=== EXERCISE DESCRIPTION ===
This task calls for every entry below to be repeated exactly.

-- DATASET CONTENT follows --

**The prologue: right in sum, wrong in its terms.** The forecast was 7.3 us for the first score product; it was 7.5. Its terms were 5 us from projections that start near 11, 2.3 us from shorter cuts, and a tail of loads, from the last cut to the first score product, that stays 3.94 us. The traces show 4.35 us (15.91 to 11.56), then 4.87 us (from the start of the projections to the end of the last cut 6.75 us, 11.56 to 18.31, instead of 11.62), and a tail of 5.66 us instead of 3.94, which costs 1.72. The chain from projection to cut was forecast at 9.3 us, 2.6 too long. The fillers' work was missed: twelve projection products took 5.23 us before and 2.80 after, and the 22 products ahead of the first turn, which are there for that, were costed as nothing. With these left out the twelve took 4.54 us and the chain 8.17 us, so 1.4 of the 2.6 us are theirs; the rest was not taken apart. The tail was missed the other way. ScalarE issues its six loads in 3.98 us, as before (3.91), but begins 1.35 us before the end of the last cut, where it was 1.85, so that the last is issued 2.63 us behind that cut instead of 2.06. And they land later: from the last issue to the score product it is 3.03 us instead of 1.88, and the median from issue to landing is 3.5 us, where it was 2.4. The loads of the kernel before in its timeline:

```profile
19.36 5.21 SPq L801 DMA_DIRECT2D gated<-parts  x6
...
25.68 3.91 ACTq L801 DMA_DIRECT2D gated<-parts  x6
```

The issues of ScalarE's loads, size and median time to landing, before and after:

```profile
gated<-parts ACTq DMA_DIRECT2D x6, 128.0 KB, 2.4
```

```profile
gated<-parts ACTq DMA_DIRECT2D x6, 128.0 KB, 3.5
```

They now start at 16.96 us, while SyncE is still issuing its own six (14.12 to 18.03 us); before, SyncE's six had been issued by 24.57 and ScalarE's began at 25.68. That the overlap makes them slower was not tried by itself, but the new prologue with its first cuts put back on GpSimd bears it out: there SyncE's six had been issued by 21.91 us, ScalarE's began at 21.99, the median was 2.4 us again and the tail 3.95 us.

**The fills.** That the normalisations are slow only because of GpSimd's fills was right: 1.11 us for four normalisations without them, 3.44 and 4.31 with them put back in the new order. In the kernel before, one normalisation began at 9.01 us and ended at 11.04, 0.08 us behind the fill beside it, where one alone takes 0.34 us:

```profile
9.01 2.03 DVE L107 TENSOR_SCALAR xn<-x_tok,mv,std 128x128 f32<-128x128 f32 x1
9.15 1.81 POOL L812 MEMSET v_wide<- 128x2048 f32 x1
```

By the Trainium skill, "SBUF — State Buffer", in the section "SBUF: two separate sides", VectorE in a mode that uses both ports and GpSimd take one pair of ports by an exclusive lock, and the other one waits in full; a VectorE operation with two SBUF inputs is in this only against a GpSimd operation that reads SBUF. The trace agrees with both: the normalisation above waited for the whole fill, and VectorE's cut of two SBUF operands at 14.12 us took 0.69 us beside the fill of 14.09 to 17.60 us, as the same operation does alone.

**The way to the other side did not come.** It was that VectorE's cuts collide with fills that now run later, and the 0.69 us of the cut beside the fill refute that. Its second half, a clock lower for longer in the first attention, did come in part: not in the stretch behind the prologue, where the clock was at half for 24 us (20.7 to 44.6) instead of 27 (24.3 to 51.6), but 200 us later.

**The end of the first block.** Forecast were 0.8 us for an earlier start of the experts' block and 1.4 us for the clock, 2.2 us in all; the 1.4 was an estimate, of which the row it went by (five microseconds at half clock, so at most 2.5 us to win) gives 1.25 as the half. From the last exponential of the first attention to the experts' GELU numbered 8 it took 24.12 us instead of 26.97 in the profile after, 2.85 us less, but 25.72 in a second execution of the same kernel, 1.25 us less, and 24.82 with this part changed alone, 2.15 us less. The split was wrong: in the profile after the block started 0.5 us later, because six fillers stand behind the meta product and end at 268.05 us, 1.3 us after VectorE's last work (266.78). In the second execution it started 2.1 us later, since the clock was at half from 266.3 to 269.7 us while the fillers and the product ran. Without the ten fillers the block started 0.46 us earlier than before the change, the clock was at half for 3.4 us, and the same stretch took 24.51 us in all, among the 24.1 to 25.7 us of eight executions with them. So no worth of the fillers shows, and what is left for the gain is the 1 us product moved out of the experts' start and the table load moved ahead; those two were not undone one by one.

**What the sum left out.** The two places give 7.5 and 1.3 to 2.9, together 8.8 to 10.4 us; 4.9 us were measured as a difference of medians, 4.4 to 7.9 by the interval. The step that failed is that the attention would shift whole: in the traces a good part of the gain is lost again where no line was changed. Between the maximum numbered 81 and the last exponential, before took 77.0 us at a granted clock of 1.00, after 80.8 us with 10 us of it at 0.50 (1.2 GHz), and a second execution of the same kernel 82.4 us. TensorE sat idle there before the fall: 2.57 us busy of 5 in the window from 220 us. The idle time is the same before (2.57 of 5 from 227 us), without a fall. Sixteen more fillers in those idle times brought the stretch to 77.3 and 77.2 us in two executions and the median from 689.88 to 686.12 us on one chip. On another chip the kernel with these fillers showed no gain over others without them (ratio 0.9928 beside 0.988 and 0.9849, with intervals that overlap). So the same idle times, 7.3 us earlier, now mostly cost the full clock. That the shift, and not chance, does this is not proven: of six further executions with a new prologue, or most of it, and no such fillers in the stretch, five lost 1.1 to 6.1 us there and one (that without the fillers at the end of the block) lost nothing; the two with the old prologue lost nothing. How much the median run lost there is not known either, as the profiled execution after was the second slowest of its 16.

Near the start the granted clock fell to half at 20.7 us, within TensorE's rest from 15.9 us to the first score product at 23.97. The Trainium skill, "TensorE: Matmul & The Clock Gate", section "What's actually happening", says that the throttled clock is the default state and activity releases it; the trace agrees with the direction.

-- DATASET CONTENT concluded --

=== YOUR SOLUTION ===
**The prologue: right in sum, wrong in its terms.** The forecast was 7.3 us for the first score product; it was 7.5. Its terms were 5 us from projections that start near 11, 2.3 us from shorter cuts, and a tail of loads, from the last cut to the first score product, that stays 3.94 us. The traces show 4.35 us (15.91 to 11.56), then 4.87 us (from the start of the projections to the end of the last cut 6.75 us, 11.56 to 18.31, instead of 11.62), and a tail of 5.66 us instead of 3.94, which costs 1.72. The chain from projection to cut was forecast at 9.3 us, 2.6 too long. The fillers' work was missed: twelve projection products took 5.23 us before and 2.80 after, and the 22 products ahead of the first turn, which are there for that, were costed as nothing. With these left out the twelve took 4.54 us and the chain 8.17 us, so 1.4 of the 2.6 us are theirs; the rest was not taken apart. The tail was missed the other way. ScalarE issues its six loads in 3.98 us, as before (3.91), but begins 1.35 us before the end of the last cut, where it was 1.85, so that the last is issued 2.63 us behind that cut instead of 2.06. And they land later: from the last issue to the score product it is 3.03 us instead of 1.88, and the median from issue to landing is 3.5 us, where it was 2.4. The loads of the kernel before in its timeline:

```profile
19.36 5.21 SPq L801 DMA_DIRECT2D gated<-parts  x6
...
25.68 3.91 ACTq L801 DMA_DIRECT2D gated<-parts  x6
```

The issues of ScalarE's loads, size and median time to landing, before and after:

```profile
gated<-parts ACTq DMA_DIRECT2D x6, 128.0 KB, 2.4
```

```profile
gated<-parts ACTq DMA_DIRECT2D x6, 128.0 KB, 3.5
```

They now start at 16.96 us, while SyncE is still issuing its own six (14.12 to 18.03 us); before, SyncE's six had been issued by 24.57 and ScalarE's began at 25.68. That the overlap makes them slower was not tried by itself, but the new prologue with its first cuts put back on GpSimd bears it out: there SyncE's six had been issued by 21.91 us, ScalarE's began at 21.99, the median was 2.4 us again and the tail 3.95 us.

**The fills.** That the normalisations are slow only because of GpSimd's fills was right: 1.11 us for four normalisations without them, 3.44 and 4.31 with them put back in the new order. In the kernel before, one normalisation began at 9.01 us and ended at 11.04, 0.08 us behind the fill beside it, where one alone takes 0.34 us:

```profile
9.01 2.03 DVE L107 TENSOR_SCALAR xn<-x_tok,mv,std 128x128 f32<-128x128 f32 x1
9.15 1.81 POOL L812 MEMSET v_wide<- 128x2048 f32 x1
```

By the Trainium skill, "SBUF — State Buffer", in the section "SBUF: two separate sides", VectorE in a mode that uses both ports and GpSimd take one pair of ports by an exclusive lock, and the other one waits in full; a VectorE operation with two SBUF inputs is in this only against a GpSimd operation that reads SBUF. The trace agrees with both: the normalisation above waited for the whole fill, and VectorE's cut of two SBUF operands at 14.12 us took 0.69 us beside the fill of 14.09 to 17.60 us, as the same operation does alone.

**The way to the other side did not come.** It was that VectorE's cuts collide with fills that now run later, and the 0.69 us of the cut beside the fill refute that. Its second half, a clock lower for longer in the first attention, did come in part: not in the stretch behind the prologue, where the clock was at half for 24 us (20.7 to 44.6) instead of 27 (24.3 to 51.6), but 200 us later.

**The end of the first block.** Forecast were 0.8 us for an earlier start of the experts' block and 1.4 us for the clock, 2.2 us in all; the 1.4 was an estimate, of which the row it went by (five microseconds at half clock, so at most 2.5 us to win) gives 1.25 as the half. From the last exponential of the first attention to the experts' GELU numbered 8 it took 24.12 us instead of 26.97 in the profile after, 2.85 us less, but 25.72 in a second execution of the same kernel, 1.25 us less, and 24.82 with this part changed alone, 2.15 us less. The split was wrong: in the profile after the block started 0.5 us later, because six fillers stand behind the meta product and end at 268.05 us, 1.3 us after VectorE's last work (266.78). In the second execution it started 2.1 us later, since the clock was at half from 266.3 to 269.7 us while the fillers and the product ran. Without the ten fillers the block started 0.46 us earlier than before the change, the clock was at half for 3.4 us, and the same stretch took 24.51 us in all, among the 24.1 to 25.7 us of eight executions with them. So no worth of the fillers shows, and what is left for the gain is the 1 us product moved out of the experts' start and the table load moved ahead; those two were not undone one by one.

**What the sum left out.** The two places give 7.5 and 1.3 to 2.9, together 8.8 to 10.4 us; 4.9 us were measured as a difference of medians, 4.4 to 7.9 by the interval. The step that failed is that the attention would shift whole: in the traces a good part of the gain is lost again where no line was changed. Between the maximum numbered 81 and the last exponential, before took 77.0 us at a granted clock of 1.00, after 80.8 us with 10 us of it at 0.50 (1.2 GHz), and a second execution of the same kernel 82.4 us. TensorE sat idle there before the fall: 2.57 us busy of 5 in the window from 220 us. The idle time is the same before (2.57 of 5 from 227 us), without a fall. Sixteen more fillers in those idle times brought the stretch to 77.3 and 77.2 us in two executions and the median from 689.88 to 686.12 us on one chip. On another chip the kernel with these fillers showed no gain over others without them (ratio 0.9928 beside 0.988 and 0.9849, with intervals that overlap). So the same idle times, 7.3 us earlier, now mostly cost the full clock. That the shift, and not chance, does this is not proven: of six further executions with a new prologue, or most of it, and no such fillers in the stretch, five lost 1.1 to 6.1 us there and one (that without the fillers at the end of the block) lost nothing; the two with the old prologue lost nothing. How much the median run lost there is not known either, as the profiled execution after was the second slowest of its 16.

Near the start the granted clock fell to half at 20.7 us, within TensorE's rest from 15.9 us to the first score product at 23.97. The Trainium skill, "TensorE: Matmul & The Clock Gate", section "What's actually happening", says that the throttled clock is the default state and activity releases it; the trace agrees with the direction.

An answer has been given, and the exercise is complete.